Corporate Data Management Policy
Responsibility for policy: Director of Information and Technology Services
Approving authority: Assistant Vice-Chancellor (Student and Information Services)
Last reviewed: February 2010
Next review date: February 2013
This policy is currently under review.
- This policy applies to all staff of the University of Waikato.
- The purpose of this policy is to establish a framework of principles to be applied to the management, security and use of corporate data.
- This policy should be read in conjunction with the following documents:
- In this policy:
corporate data means all data that is captured through the operation of the University, and includes, but is not restricted to:
- human resource data
- financial data
- facilities data
- student data
- student management system data
- course and programme data
- University policies, procedures and manuals
- The following principles apply with respect to this policy:
- Corporate data is an important resource in informing the strategy and management of the University.
- Corporate data should be readily accessible to inform decision-making.
- All elements of the University's corporate data systems should be integrated.
- New data systems developed or purchased by the University should be interfaced with the current corporate data systems and not implemented as stand-alone systems.
- Corporate data should be accurate and verifiable.
- The value of corporate data is increased through widespread, timely and consistent use.
- Any change in primary source data should be reflected in secondary sources.
- Corporate data must not be used for an individual's own or for others' personal gain or profit, or to satisfy one's own or another's curiosity.
- The Information Systems Group is responsible for:
- promoting the value of University data for University-wide purposes and facilitating data sharing and integration
- documenting and promoting the structure and logic of University data
- identifying items of corporate data and distinguishing primary data sources
- providing advice and support for security administrators
- providing advice and support for data custodians
- managing the integration of current and new systems as part of the University corporate database
- managing technological implementation of common standard codes and data definitions throughout the University
- liaising with data custodians with respect to approved uses for corporate data
- managing the design and implementation of processes for maintaining the integrity, accuracy, precision, timeliness, consistency, standardisation and value of data.
- The ICT Committee is responsible for establishing the organisational entity with responsibility for the custodianship of data contained within a particular corporate data source.

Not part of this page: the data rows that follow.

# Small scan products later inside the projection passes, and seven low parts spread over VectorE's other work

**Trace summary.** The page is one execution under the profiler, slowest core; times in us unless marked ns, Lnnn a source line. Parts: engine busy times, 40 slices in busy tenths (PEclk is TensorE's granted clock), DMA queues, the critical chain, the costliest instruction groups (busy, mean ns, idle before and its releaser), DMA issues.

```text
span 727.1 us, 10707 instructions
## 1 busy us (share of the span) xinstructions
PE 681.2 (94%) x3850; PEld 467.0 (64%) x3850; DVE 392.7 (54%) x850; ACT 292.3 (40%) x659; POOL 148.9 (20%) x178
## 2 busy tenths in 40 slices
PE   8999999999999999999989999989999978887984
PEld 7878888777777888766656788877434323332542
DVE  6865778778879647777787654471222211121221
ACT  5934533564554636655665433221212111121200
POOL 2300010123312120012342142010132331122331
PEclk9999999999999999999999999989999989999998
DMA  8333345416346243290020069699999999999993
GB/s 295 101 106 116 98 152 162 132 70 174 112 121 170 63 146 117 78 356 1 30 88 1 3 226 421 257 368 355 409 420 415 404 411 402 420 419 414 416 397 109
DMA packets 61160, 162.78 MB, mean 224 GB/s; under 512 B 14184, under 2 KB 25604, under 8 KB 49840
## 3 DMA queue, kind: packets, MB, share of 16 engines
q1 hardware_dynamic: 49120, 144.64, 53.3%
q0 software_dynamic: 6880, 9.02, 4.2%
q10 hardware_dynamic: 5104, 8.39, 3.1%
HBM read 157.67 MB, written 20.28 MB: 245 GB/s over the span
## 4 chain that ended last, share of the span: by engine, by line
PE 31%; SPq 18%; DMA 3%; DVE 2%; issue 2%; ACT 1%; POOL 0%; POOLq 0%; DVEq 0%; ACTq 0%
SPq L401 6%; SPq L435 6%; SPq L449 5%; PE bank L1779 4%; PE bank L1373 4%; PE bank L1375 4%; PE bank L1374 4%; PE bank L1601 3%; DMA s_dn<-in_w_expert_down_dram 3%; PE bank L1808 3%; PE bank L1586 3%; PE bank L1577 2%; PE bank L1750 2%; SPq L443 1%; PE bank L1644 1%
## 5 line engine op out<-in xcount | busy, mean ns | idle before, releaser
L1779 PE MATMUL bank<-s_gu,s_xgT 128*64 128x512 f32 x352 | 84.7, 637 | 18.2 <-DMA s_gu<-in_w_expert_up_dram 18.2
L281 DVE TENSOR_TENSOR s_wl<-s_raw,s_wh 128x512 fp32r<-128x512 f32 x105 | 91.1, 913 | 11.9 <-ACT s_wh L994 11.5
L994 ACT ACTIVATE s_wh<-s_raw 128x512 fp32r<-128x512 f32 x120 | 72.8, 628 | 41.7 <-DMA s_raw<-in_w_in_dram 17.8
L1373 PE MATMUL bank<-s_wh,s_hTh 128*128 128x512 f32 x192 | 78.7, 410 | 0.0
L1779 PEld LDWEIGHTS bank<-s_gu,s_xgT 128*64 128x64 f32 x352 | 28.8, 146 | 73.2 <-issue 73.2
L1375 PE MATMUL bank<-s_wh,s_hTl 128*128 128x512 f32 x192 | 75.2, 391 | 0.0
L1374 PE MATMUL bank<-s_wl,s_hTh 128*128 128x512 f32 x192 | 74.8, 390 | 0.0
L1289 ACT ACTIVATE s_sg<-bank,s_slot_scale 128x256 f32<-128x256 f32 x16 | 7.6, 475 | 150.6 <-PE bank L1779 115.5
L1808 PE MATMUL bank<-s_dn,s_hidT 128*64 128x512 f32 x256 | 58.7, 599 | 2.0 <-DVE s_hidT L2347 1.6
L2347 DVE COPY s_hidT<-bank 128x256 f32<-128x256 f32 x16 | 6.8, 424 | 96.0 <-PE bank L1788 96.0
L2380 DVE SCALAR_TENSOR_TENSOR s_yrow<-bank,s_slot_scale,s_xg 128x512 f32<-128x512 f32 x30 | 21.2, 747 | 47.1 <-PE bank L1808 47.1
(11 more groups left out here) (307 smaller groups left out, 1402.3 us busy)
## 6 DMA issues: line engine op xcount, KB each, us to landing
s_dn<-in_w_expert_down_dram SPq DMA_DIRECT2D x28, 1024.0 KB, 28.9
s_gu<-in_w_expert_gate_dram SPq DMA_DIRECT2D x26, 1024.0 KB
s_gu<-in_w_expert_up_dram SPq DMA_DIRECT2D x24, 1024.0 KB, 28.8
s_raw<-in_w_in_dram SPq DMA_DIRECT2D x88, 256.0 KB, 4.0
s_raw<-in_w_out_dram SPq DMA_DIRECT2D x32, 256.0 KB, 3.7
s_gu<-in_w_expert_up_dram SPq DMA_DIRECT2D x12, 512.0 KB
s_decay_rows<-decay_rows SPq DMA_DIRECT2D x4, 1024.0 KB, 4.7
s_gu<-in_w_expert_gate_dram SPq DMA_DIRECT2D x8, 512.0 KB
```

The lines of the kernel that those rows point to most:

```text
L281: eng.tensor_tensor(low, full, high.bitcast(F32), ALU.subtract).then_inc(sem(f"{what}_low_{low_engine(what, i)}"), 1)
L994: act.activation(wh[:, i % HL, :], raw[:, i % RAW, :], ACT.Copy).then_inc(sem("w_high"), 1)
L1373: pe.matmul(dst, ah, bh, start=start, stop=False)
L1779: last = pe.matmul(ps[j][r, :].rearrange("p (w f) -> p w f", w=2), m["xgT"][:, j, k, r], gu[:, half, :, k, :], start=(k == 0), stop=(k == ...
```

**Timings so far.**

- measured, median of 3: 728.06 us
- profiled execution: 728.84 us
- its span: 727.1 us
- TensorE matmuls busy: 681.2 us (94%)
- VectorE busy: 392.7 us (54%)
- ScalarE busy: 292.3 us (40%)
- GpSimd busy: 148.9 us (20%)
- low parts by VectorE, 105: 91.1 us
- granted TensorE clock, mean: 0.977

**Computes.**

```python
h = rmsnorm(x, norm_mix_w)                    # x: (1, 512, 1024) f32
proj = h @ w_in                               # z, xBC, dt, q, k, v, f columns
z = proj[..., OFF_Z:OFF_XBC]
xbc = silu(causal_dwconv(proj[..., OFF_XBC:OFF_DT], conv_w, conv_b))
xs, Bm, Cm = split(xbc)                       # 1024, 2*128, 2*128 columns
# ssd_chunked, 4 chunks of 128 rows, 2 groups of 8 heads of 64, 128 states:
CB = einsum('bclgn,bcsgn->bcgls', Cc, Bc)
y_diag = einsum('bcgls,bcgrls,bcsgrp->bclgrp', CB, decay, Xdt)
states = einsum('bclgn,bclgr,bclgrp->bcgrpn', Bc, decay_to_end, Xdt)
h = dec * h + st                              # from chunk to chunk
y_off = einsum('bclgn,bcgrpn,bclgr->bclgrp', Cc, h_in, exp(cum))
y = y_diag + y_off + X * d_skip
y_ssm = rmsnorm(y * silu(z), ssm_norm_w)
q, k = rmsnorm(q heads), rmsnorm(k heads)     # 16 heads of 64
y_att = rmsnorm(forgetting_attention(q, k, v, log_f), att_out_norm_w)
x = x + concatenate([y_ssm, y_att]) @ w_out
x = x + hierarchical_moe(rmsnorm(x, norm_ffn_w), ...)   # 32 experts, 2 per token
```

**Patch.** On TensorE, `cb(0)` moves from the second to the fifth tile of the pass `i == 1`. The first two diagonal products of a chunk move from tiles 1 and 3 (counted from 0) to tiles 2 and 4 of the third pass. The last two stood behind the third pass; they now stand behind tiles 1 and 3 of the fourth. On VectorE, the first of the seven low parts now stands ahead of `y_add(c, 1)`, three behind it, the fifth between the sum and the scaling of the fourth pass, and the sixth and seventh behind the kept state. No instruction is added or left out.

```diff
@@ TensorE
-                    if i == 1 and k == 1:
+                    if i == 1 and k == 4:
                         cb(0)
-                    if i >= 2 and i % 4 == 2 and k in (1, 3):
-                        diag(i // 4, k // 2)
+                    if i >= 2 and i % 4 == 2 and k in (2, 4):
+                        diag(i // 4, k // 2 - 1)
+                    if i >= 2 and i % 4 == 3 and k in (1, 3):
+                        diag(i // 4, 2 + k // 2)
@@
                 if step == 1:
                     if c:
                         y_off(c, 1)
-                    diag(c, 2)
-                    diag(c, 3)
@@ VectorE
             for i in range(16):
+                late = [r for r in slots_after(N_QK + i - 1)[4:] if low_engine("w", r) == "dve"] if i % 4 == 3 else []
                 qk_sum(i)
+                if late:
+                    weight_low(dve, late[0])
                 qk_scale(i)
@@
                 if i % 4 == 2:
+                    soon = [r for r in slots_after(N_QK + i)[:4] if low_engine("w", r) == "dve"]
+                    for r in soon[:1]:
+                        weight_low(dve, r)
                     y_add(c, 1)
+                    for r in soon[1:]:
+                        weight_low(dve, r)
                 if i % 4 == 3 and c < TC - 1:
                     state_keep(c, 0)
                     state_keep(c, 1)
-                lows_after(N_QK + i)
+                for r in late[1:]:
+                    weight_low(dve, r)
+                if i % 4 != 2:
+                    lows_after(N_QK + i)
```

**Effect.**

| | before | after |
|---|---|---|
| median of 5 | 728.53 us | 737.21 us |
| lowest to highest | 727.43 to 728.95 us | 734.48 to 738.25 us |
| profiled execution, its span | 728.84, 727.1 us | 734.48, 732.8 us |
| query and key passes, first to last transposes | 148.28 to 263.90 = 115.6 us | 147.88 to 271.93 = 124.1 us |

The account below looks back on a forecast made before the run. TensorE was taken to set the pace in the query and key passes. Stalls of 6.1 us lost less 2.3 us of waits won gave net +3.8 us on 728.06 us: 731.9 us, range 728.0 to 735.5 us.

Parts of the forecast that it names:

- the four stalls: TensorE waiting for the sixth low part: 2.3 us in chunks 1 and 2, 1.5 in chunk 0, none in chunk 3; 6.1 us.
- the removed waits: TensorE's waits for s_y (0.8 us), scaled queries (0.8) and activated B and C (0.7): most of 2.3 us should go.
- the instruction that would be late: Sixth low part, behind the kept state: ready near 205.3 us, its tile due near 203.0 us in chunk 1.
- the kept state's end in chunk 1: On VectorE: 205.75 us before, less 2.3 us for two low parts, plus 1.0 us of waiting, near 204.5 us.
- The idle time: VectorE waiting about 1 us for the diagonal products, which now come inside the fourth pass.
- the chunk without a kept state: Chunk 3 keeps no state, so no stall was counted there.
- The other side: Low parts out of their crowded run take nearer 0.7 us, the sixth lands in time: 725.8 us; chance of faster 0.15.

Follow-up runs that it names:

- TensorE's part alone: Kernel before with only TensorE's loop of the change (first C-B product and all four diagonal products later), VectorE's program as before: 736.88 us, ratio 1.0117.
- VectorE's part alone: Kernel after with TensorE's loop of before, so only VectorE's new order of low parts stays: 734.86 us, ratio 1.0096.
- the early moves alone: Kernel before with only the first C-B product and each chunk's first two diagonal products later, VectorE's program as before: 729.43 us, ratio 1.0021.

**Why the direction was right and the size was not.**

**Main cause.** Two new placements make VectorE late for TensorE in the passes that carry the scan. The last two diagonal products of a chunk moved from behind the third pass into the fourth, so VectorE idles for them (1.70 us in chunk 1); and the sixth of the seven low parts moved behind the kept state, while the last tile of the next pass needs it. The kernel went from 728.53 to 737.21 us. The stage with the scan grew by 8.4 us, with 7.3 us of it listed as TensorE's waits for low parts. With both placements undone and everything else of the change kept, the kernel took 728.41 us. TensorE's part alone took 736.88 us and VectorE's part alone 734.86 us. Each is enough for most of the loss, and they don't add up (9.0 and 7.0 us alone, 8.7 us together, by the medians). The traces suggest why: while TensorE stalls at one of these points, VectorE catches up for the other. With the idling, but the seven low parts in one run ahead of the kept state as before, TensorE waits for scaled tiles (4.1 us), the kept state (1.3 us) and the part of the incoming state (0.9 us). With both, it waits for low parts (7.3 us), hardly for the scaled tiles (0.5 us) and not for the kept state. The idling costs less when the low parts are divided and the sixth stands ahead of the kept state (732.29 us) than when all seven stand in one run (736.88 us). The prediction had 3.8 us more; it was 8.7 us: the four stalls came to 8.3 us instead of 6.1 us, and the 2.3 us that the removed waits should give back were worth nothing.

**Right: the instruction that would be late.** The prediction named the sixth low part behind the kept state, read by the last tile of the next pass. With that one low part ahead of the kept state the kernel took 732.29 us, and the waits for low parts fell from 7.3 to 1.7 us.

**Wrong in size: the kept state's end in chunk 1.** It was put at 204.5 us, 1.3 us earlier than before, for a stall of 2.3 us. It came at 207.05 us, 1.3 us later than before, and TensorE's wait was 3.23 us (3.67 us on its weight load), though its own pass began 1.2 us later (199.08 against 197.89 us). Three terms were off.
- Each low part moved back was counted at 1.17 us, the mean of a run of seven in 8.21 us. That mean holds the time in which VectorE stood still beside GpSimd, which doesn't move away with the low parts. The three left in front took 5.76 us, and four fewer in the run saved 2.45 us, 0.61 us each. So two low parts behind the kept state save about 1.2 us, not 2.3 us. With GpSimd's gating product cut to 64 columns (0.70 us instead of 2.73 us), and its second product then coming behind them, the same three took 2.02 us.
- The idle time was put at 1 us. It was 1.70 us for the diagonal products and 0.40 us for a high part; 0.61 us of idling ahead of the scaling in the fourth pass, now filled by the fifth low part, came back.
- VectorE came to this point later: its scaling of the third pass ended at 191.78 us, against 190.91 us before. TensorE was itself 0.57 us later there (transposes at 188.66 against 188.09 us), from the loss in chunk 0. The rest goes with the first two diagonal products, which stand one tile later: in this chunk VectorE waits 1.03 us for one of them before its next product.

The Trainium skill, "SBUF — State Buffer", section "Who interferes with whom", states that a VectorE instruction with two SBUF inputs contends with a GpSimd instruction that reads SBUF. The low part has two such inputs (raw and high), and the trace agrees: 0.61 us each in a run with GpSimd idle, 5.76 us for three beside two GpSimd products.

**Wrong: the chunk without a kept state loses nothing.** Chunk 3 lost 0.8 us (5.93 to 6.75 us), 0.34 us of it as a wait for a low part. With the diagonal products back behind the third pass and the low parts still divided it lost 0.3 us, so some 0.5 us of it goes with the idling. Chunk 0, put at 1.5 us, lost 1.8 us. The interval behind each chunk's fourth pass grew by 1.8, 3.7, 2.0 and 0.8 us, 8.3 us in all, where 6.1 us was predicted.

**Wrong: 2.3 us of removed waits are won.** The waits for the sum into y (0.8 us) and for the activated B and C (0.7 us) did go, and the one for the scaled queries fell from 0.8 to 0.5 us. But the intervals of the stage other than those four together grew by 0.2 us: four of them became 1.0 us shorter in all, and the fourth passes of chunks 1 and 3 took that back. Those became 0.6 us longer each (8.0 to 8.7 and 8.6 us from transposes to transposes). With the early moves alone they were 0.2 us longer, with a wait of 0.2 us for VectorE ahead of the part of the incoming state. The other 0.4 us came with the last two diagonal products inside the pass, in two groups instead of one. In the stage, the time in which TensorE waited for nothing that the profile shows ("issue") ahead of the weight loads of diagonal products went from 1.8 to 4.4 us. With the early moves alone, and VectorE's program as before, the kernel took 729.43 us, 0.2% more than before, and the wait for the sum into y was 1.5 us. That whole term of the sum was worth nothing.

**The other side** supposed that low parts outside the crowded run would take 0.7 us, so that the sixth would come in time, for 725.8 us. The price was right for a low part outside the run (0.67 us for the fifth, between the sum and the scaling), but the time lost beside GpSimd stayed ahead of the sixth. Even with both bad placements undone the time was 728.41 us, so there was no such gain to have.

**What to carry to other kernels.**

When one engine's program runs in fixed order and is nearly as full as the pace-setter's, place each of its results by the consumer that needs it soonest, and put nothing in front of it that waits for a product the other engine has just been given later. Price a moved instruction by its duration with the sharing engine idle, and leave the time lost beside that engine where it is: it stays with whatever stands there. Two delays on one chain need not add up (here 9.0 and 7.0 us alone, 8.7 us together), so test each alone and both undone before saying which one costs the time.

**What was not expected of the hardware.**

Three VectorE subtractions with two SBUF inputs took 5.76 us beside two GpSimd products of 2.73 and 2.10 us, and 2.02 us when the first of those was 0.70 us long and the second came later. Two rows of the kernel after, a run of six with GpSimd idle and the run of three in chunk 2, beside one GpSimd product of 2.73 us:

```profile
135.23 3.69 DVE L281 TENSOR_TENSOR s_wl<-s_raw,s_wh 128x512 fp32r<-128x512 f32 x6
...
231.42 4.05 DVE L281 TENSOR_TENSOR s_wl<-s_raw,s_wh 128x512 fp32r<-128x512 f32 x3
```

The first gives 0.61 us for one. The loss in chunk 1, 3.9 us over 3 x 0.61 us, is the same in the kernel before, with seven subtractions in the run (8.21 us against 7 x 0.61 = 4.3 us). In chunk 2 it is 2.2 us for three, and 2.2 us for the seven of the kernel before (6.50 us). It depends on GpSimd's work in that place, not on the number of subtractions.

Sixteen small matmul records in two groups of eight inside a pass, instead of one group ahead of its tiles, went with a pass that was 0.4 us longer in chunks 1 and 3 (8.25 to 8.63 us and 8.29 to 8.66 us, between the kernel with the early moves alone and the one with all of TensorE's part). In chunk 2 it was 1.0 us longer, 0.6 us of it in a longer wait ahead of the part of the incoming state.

- Deans, Directors or equivalent must ensure (where appropriate) that relevant staff in their areas of responsibility are designated as:
- security administrators
- data custodians.
- Data custodians are responsible for:
- identifying and documenting authorities for access to data and levels of access
- authorising downloads and uploads of corporate data
- authorising access to corporate data
- monitoring and enforcing the consistent application of processes for maintaining the integrity, accuracy, precision, timeliness, consistency, standardisation and value of data
- arranging appropriate training for staff and others to ensure data is captured and used accurately and competently
- implementing processes established by security administrators.
- Security administrators are responsible for:
- providing access to users as specified by data custodians
- ensuring that appropriate safeguards exist to protect data and that appropriate disaster recovery and business continuity procedures are in place
- providing appropriate procedural controls to protect data from unauthorised access.
- Data users:
- are responsible for ensuring that all access to data through their user account is relevant and appropriate to the work being undertaken
- are responsible for ensuring that subsequent use and distribution of data accessed through their user account is valid and appropriate
- must not disclose University data to unauthorised persons without the consent of the relevant data custodian
- must not disclose their password to anyone
- must abide by the requirements of the Privacy Act 1993 and other relevant statutes.
- Line managers are responsible for ensuring that all data users within their area of responsibility are aware of their responsibilities as set out in this policy.
Responsibility for monitoring compliance
- The Director of Information and Technology Services is responsible for monitoring compliance with this policy, and for reporting breaches to the Assistant Vice-Chancellor (Student and Information Services).
- Breaches of this policy may result in disciplinary action under the Staff Code of Conduct.